On beaches with high-density nesting, the problem compounds. Nearby nests generate metabolic heat as embryos develop, raising the temperature for newly laid clutches around them. Conservation strategies like shading nests, irrigating sand, or spacing clutches farther apart can help bring temperatures down and improve hatching success. But as global temperatures rise, more nesting beaches are approaching or exceeding that 34°C lethal threshold.

Why Pet Turtles Die

Captive turtles face a completely different set of threats, almost all of them preventable. The three most common killers are metabolic bone disease, vitamin A deficiency, and respiratory infections, and they’re often connected to each other.

Metabolic bone disease develops when a turtle doesn’t get enough calcium, gets too much phosphorus, or lacks access to ultraviolet light. UV exposure is essential for turtles to produce vitamin D and absorb calcium properly. Without it, their shells grow misshapen and their bones deform. Affected turtles grow slowly and often never reach full adult size.

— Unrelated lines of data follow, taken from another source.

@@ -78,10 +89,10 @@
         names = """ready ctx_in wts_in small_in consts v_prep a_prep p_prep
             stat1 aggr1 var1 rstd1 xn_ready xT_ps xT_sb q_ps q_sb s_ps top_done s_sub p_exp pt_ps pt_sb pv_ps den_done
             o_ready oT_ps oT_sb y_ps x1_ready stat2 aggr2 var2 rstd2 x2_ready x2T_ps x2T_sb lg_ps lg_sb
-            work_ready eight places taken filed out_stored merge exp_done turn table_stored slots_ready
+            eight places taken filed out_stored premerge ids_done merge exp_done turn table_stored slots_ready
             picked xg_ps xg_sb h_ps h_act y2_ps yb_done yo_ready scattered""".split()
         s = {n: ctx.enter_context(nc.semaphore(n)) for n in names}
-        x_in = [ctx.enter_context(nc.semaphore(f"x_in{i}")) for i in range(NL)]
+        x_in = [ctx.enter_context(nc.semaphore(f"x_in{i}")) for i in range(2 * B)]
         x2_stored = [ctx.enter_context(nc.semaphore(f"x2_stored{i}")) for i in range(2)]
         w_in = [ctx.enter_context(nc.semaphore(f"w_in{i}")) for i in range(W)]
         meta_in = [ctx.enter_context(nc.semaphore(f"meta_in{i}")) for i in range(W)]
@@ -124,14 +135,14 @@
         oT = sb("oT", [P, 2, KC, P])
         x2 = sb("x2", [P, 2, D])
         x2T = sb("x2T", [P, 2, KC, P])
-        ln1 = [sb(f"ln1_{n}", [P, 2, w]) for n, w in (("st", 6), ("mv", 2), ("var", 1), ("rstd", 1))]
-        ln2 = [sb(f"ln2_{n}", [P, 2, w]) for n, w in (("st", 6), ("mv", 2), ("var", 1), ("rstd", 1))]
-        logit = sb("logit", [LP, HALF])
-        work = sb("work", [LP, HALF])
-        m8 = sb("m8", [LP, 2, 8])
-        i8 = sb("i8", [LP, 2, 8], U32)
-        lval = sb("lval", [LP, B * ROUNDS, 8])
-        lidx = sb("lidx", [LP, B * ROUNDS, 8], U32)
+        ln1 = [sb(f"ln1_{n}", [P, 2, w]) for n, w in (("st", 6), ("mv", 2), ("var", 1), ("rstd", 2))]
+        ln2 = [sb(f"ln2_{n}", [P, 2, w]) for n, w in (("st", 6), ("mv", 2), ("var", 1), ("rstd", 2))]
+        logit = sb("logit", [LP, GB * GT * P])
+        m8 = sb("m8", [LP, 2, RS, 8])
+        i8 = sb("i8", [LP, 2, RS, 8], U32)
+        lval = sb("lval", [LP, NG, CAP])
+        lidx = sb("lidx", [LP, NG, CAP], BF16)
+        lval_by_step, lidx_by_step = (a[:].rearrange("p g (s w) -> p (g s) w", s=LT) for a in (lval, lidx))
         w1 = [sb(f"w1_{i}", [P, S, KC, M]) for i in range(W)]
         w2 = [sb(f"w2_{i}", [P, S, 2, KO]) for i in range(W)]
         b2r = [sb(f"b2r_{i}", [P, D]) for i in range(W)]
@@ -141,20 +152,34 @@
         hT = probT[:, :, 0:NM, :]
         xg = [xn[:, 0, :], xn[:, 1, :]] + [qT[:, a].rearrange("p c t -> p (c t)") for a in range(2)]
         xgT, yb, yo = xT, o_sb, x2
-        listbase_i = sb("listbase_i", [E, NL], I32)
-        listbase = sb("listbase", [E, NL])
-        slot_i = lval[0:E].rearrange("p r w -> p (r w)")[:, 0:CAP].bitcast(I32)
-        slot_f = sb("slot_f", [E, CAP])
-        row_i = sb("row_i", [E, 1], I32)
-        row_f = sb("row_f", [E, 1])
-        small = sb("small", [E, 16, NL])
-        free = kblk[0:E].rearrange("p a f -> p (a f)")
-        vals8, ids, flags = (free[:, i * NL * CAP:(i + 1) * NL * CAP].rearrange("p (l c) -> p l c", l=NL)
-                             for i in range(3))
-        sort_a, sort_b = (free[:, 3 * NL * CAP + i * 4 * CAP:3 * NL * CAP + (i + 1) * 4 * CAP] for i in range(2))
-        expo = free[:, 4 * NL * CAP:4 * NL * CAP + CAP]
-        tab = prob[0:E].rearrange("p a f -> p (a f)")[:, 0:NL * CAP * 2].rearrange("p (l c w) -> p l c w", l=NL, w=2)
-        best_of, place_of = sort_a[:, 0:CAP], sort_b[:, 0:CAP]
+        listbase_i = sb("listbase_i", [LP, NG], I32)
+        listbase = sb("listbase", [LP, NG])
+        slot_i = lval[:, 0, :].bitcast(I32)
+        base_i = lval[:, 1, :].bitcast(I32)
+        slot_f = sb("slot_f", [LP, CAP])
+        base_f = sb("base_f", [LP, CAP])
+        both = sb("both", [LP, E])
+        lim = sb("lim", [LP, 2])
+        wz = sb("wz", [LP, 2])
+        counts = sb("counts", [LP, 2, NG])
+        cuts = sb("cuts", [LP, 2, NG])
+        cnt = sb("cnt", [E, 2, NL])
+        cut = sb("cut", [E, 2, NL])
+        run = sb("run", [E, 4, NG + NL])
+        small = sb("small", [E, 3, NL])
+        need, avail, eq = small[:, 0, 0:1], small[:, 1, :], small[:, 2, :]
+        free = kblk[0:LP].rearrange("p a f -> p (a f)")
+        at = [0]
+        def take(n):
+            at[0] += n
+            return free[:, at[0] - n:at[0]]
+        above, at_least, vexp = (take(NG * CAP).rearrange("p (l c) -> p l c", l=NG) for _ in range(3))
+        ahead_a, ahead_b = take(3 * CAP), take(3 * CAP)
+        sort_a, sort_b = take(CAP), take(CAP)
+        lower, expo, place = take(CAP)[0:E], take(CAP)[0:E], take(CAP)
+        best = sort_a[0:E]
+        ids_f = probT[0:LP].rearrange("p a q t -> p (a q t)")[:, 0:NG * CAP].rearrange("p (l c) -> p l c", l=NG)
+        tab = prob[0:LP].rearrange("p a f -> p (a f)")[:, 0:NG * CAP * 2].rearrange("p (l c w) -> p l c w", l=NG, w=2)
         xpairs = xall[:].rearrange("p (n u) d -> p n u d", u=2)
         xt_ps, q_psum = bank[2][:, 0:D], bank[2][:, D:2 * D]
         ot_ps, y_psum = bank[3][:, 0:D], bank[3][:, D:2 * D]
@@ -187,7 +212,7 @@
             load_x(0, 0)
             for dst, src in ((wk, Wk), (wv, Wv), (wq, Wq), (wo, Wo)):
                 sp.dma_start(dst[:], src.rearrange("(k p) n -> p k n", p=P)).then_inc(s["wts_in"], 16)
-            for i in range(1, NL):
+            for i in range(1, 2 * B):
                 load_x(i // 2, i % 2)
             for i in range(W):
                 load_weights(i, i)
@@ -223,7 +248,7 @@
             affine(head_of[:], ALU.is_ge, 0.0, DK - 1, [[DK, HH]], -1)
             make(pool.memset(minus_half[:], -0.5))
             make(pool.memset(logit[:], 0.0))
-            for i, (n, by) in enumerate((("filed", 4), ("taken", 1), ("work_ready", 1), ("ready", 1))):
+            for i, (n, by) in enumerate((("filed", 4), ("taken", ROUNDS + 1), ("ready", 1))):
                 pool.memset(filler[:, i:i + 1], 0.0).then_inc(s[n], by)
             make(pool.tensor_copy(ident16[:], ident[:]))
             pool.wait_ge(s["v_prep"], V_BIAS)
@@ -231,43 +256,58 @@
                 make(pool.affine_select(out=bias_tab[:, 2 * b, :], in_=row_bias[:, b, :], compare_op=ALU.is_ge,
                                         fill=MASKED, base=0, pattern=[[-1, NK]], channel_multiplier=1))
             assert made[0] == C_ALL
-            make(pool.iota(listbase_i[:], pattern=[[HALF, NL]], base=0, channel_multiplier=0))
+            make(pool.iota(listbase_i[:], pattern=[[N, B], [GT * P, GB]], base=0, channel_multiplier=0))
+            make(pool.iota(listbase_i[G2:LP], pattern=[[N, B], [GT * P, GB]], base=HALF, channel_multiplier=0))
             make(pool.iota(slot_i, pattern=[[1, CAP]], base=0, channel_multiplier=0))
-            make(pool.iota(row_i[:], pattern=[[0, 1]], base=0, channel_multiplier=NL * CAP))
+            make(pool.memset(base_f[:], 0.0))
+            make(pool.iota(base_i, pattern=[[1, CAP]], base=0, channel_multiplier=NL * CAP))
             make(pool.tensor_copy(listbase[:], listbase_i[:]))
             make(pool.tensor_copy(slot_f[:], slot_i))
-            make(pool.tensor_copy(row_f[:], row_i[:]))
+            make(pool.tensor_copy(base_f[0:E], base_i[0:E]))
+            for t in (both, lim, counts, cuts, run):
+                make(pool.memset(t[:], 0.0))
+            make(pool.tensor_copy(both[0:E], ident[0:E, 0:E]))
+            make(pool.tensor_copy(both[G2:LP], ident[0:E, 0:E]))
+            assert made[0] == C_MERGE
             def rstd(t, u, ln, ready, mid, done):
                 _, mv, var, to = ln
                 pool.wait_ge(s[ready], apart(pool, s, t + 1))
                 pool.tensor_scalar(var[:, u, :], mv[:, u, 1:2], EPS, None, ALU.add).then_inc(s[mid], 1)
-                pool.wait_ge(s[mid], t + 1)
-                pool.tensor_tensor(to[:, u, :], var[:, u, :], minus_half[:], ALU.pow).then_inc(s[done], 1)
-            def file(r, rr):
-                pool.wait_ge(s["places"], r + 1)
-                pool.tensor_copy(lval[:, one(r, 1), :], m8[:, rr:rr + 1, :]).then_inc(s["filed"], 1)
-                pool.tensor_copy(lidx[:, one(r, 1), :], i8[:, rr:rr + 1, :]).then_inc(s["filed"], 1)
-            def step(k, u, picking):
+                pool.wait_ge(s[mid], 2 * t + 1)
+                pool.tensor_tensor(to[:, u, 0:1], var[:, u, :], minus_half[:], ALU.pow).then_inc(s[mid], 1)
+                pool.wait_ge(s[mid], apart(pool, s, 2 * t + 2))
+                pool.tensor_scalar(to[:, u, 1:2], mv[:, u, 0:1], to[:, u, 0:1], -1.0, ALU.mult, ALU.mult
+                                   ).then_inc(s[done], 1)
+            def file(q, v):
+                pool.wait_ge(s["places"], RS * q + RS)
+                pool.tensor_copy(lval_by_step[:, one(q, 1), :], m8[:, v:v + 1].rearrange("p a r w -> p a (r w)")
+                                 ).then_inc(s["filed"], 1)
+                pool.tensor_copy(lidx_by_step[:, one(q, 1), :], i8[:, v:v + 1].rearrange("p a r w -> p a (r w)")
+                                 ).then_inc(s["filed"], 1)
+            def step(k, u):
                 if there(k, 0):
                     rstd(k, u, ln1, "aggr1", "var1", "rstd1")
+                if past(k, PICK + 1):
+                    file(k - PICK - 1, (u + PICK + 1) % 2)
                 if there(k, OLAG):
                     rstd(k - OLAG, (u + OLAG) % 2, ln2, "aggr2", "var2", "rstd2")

Vitamin A deficiency is extremely common in turtles fed monotonous diets, particularly those given only iceberg lettuce or feeder fish without variety. The deficiency causes a cascade of problems: swollen, infected eyelids that seal shut, ear abscesses, kidney failure, and a general collapse of the immune system. Once the eyes swell shut, the turtle stops eating entirely. Without treatment, it starves to death. Studies of captive terrapins have found widespread tissue damage in the eyes, liver, pancreas, and kidneys from vitamin A deficiency alone.

Respiratory infections are the third major killer and frequently develop as a secondary problem after vitamin A deficiency weakens the turtle’s defenses. Dirty tank water accelerates the problem. Signs include bubbles from the mouth or nose, wheezing, neck stretching, and open-mouth gasping. If the infection reaches the lungs, pneumonia develops, and the turtle may tilt to one side while swimming. These infections require injectable antibiotics to treat effectively, since giving oral medication to a turtle is extremely difficult.

The common thread for pet turtle deaths is husbandry. Proper UV lighting, clean filtered water, appropriate temperatures, and a varied diet that includes dark leafy greens and vitamin A-rich foods prevent the vast majority of fatal conditions in captive turtles.